I am really letting myself go. I'm barely recognizable. I've begun to do strange things that I wouldn't have done before. A few days ago, I drank water with ants, twigs and debris in it, I figured it was alright because it was boiled. Yesterday, I drank my coffee even though there was a fly in it. I just couldn't be bothered with boiling another pot of water and waiting, waiting, waiting, so I just tipped it on back. I didn't even remove the fly. I've become extremely comfortable with roaches, they don't phase me at all anymore. A few days ago, I swatted one away with my hand because it was crawling too close. Ordinarially, I wouldn't get closer than ten feet of one.
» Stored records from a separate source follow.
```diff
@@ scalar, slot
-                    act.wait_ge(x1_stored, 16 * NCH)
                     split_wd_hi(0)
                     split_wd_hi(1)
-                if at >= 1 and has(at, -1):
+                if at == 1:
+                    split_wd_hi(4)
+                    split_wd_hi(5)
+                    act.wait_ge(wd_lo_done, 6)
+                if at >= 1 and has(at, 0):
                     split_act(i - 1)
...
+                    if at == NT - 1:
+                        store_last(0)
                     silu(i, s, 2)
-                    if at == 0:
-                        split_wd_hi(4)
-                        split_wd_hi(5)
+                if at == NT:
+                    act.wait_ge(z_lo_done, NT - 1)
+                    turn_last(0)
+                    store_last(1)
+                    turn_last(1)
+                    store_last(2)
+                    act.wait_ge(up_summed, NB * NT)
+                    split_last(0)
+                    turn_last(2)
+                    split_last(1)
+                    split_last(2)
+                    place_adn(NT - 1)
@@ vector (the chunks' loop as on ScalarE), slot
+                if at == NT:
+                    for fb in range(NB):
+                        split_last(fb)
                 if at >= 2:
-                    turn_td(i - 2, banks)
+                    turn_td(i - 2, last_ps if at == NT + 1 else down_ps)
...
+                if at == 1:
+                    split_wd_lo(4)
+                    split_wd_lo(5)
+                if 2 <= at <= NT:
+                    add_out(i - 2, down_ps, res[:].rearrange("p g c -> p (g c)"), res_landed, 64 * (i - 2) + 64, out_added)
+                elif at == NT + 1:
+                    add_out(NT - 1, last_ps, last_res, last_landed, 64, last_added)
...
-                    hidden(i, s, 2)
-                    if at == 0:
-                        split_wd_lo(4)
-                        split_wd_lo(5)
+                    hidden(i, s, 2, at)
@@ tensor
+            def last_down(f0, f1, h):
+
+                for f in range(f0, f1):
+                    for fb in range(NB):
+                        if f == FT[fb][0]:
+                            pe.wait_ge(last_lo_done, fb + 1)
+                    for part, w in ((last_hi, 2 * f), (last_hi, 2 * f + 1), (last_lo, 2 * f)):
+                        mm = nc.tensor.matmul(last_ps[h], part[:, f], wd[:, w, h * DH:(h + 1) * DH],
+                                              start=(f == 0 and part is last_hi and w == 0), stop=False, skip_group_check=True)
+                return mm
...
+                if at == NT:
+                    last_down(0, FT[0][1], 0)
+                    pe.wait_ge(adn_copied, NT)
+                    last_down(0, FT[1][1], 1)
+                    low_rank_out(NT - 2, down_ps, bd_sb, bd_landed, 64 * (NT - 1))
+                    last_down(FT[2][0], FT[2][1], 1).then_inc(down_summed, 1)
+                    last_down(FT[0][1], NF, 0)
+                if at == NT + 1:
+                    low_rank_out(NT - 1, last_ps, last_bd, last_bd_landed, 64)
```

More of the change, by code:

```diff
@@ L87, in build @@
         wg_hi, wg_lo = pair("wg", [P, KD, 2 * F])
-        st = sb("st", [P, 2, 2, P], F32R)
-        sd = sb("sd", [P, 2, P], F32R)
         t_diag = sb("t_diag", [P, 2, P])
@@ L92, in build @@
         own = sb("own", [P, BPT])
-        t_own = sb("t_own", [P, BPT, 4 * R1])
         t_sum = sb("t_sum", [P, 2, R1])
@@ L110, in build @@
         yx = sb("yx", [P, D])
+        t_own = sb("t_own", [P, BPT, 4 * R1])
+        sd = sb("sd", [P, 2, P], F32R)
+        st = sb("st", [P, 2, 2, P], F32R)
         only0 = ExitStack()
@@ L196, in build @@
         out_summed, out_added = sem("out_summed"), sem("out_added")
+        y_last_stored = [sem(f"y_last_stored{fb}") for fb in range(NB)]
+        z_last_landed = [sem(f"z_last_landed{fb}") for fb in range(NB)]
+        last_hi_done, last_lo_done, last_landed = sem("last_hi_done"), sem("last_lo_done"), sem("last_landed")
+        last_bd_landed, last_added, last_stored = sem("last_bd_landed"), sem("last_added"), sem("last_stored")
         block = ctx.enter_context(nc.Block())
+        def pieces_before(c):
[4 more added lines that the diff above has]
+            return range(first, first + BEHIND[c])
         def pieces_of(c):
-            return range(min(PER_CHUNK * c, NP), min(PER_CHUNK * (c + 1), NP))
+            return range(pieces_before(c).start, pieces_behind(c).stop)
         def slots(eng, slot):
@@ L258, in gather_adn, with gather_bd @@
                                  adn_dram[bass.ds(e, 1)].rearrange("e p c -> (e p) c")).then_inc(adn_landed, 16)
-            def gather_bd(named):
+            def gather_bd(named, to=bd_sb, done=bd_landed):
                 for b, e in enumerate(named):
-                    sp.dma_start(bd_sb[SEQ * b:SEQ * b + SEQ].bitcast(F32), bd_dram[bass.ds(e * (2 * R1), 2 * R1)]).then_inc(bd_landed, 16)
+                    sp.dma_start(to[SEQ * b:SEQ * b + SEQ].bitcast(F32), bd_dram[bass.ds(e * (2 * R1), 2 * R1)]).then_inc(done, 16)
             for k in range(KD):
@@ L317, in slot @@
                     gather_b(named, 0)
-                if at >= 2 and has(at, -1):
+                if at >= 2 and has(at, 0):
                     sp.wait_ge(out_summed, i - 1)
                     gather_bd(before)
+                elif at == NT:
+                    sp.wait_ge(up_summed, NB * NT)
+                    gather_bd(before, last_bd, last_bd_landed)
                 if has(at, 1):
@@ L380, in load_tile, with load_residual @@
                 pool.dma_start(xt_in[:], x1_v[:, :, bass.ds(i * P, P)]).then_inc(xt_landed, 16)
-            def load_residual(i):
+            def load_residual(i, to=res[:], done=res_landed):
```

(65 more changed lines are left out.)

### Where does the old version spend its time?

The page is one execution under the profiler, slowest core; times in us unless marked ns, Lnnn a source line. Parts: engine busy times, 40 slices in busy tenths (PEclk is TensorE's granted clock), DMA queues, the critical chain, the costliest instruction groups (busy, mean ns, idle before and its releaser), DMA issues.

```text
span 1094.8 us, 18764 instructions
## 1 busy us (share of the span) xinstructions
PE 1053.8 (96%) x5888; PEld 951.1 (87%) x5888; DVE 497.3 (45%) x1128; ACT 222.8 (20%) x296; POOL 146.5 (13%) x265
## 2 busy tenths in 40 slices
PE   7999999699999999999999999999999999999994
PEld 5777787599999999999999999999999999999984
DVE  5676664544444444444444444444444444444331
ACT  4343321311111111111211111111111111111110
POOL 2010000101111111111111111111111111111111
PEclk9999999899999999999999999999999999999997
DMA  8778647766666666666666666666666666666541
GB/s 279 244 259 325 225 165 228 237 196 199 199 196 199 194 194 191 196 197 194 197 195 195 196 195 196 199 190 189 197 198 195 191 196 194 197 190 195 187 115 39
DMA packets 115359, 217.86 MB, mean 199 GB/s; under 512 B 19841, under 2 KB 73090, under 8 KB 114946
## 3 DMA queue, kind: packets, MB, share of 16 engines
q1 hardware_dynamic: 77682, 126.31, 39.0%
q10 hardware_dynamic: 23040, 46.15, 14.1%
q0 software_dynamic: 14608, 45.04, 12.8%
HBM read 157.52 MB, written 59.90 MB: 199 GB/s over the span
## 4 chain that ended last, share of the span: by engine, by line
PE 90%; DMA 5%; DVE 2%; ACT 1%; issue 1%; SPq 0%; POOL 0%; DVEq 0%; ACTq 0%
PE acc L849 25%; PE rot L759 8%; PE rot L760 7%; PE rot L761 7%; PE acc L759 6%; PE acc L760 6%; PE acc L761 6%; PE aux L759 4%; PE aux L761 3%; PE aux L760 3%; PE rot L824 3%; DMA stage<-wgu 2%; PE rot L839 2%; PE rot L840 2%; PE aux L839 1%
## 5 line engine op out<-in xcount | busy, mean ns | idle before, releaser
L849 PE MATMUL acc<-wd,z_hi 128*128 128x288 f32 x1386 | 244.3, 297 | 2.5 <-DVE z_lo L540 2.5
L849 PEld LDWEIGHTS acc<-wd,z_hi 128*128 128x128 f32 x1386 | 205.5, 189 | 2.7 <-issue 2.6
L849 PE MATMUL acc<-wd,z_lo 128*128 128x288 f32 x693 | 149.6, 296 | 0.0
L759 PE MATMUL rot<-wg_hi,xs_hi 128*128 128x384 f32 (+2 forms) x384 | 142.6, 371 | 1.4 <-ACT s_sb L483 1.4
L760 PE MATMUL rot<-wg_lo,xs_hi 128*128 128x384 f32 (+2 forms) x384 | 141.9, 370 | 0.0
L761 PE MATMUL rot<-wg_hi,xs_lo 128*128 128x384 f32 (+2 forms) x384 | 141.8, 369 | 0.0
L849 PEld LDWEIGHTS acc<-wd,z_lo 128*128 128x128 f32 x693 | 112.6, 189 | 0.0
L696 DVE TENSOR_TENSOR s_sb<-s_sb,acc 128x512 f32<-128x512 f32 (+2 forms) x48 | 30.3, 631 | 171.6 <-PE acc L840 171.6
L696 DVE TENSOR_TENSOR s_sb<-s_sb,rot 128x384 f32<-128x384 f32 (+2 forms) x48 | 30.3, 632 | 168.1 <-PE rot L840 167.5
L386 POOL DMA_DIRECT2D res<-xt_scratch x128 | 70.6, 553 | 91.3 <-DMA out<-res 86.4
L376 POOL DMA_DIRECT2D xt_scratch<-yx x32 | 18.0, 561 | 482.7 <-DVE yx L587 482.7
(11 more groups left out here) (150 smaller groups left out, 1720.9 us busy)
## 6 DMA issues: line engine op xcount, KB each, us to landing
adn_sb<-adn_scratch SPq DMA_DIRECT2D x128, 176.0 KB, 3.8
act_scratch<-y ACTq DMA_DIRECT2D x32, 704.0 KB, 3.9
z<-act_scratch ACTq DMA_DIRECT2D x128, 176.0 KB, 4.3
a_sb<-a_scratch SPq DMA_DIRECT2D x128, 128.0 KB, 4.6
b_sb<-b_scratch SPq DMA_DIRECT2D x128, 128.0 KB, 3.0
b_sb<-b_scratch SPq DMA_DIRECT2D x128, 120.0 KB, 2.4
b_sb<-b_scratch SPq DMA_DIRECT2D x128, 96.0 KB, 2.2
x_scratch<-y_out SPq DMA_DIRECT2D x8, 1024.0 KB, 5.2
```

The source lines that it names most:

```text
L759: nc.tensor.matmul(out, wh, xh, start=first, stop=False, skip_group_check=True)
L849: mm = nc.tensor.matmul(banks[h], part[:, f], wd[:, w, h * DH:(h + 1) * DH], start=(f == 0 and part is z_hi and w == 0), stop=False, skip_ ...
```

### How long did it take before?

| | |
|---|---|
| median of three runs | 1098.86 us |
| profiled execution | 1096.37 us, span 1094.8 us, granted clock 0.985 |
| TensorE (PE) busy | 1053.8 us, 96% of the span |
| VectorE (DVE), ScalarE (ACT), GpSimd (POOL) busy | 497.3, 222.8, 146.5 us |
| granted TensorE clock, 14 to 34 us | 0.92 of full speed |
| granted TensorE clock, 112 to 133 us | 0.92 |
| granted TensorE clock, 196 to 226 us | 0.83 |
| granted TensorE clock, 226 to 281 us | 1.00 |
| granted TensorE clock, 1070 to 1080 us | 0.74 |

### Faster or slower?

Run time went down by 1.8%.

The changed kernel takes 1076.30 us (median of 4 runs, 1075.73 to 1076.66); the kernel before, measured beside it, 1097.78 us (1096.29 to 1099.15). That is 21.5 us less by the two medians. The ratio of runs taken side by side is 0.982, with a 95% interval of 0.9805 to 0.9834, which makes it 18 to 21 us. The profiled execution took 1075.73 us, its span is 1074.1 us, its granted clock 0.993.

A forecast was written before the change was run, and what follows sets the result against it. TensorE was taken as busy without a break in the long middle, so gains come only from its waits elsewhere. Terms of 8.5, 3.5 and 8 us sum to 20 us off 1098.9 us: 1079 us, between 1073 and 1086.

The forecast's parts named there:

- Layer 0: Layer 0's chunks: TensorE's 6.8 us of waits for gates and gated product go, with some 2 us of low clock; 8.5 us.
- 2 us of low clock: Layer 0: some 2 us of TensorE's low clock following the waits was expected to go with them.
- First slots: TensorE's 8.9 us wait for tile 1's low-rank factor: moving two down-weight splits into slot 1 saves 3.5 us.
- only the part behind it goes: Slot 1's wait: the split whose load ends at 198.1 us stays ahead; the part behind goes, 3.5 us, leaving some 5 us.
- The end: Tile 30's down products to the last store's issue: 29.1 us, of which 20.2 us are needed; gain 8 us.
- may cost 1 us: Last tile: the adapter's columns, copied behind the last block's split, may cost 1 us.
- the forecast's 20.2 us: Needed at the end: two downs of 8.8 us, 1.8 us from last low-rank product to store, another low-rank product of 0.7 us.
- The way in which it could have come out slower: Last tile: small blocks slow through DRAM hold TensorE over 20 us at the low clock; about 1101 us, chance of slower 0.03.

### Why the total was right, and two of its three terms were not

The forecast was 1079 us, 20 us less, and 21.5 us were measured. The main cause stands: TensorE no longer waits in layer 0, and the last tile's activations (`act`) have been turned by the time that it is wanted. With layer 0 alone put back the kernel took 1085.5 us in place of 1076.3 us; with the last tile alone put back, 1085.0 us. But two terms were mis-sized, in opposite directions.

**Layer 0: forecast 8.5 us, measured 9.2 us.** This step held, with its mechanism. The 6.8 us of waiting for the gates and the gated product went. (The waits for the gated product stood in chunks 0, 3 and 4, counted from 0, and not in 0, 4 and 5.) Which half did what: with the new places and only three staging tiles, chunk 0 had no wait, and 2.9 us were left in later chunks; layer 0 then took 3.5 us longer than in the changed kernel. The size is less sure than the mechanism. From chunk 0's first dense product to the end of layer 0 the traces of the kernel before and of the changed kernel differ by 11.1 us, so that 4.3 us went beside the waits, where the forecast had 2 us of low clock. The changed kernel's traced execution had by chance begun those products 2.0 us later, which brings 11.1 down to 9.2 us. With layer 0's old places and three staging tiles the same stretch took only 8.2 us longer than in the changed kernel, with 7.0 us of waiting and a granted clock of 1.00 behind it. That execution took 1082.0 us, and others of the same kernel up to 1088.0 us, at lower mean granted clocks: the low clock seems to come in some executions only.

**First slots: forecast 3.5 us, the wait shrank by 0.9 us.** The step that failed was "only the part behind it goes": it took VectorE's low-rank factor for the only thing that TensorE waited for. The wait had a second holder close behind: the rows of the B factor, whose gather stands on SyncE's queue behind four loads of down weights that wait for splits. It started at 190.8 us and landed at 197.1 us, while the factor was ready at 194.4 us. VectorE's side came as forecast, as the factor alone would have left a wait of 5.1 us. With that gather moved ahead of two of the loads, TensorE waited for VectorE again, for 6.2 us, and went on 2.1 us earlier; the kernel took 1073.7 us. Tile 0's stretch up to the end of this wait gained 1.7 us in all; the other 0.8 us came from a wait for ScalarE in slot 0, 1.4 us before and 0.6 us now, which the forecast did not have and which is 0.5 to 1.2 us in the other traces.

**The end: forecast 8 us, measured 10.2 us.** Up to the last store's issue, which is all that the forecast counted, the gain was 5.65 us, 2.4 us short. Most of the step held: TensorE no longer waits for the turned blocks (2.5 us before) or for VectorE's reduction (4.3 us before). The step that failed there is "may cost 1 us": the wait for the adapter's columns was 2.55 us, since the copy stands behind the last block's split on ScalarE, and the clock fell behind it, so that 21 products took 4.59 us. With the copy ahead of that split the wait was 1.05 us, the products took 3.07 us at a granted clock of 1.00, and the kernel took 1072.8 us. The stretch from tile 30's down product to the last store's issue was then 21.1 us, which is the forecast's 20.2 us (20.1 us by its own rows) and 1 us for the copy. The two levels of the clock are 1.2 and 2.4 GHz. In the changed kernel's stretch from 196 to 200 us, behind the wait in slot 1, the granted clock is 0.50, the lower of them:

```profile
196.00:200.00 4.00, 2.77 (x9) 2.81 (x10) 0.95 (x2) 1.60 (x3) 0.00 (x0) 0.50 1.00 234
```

I used to drink bottled water, boiled my tap water, but now, here, I've let myself go, for better or for worse.
Who knows how my re-integration into American society will go. I can see myelf now, my hooves, because that is what has become of my feet, will be clickity clacking down the terminal at JFK, my hair will be wild, I'll be dressed in mis-matched capolanas and everyone at the arrivals gate will wince in horror as I trot through and inevitably get detained at immigration. Hmmmmm...
I have seen so many rainbows lately. The cool air has created lots of fog which has created a community of rainbows that seem to link one palm tree to another across the horizon. I try to photograph these rainbows, but they never come out very well so I've given up and I'm taking it all in.
Yesterday, I had my first day back at work since my investigation. It is nice to be back to my regular schedule. I've been keeping busy fine tuning my pre-school curriculum which I think is turning out nicely.
The students have exams all week so my classes are cancelled. I hate when my classes are cancelled, I have so many things I want to do with the students and since I only teach twice a week, I really look forward to my time in the classroom.
I had the best week-end. A few of us rented a bungalow on Morungulu beach, a few hours North of Inhambane. It was beautiful and secluded. We had the beach and the resort to ourselves. I was in heaven. The water was so warm, I was swimming and being tossed around by waves. I collected so many shells, I can now add clam shells to my collection, large hand sized ones for holding jewelry and sage. I wrote poetry, that I'll be kind enough not to share with you and worked on my book. I spent hours meditating and sleeping in the sun. The resort was lovely, I'm definitely going to re- visit for my honeymoon. It works out perfectly that our American summer is the off season for the South African tourists who usually occupy the resort. Ha ha ha ...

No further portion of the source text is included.